NASA’s Amazing 2020 Mars Mission to Search for Ancient Fossils –“Unlike Earth, Mars is a Beautifully Preserved Fossil”




Unlike seismically active Earth, Mars is a planetary-sized fossil. A new NASA mission named Mars 2020, the next-generation rover will carry a sophisticated mobile geology lab designed to search for signs of fossil single-celled algae and bacteria that are the planet’s most likely early inhabitants using sensitive scientific instruments will sniff out biosignatures—minerals and molecules secreted by ancient life at dried-up lake beds and extinct hydrothermal vents.

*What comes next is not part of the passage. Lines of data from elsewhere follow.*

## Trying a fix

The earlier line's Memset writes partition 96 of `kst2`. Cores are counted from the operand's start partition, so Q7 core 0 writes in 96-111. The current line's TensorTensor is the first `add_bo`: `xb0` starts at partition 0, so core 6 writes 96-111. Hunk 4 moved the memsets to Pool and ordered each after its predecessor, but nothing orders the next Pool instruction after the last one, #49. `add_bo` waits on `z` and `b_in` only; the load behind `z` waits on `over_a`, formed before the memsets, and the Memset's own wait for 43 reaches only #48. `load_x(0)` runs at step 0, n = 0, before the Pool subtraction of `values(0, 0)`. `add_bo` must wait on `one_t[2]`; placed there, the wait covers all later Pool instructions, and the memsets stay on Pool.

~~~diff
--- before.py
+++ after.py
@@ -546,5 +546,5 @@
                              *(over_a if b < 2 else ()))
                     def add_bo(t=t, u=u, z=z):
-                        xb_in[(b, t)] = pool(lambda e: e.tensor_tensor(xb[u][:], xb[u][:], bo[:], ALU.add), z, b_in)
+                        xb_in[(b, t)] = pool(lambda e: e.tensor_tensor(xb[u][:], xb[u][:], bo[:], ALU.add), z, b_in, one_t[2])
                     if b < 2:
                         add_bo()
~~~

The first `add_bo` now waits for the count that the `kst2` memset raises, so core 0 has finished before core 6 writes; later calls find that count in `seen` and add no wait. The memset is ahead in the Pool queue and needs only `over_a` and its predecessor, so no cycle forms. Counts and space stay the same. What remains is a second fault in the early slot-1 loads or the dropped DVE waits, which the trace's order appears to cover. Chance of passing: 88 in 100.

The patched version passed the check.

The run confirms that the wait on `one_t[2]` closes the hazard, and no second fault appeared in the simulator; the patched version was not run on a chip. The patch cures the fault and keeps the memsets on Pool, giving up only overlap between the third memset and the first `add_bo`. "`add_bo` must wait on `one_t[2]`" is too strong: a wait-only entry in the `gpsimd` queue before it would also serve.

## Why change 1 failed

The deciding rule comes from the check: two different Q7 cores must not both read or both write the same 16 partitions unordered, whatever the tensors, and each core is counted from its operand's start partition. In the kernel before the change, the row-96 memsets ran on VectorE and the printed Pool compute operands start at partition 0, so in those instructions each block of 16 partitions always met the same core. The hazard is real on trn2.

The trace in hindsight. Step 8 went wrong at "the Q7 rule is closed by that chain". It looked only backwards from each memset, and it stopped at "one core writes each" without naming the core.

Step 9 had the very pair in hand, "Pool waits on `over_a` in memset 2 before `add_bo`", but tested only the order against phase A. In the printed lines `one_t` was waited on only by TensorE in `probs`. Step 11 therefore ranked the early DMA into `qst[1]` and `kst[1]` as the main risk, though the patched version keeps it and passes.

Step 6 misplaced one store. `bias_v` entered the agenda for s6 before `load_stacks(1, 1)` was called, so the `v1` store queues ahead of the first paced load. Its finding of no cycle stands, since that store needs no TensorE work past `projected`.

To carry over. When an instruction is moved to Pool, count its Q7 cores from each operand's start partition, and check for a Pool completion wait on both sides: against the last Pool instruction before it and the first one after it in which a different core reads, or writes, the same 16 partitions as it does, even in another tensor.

“On Earth, our ancient rock record has been through the washing machine and the ringer so many times that the fact that anything still retains any signature of its age is a miracle,” says Brown University’s Jack Mustard, one of the experts consulting with NASA on its fossil-finding mission. “The rocks on Mars would not have been processed to the same extent, would not have been beat up as much, would not have been stretched and squished and heated and buried and exhumed,” he says.



In contrast, some 50 percent of the Martian surface contains intact rocks dating back to those crucial first billion years of the planet’s formation, adds Mustard. Fossil Finder NASA is considering eight target landing sites for the Mars 2020 rover, shown on the map above.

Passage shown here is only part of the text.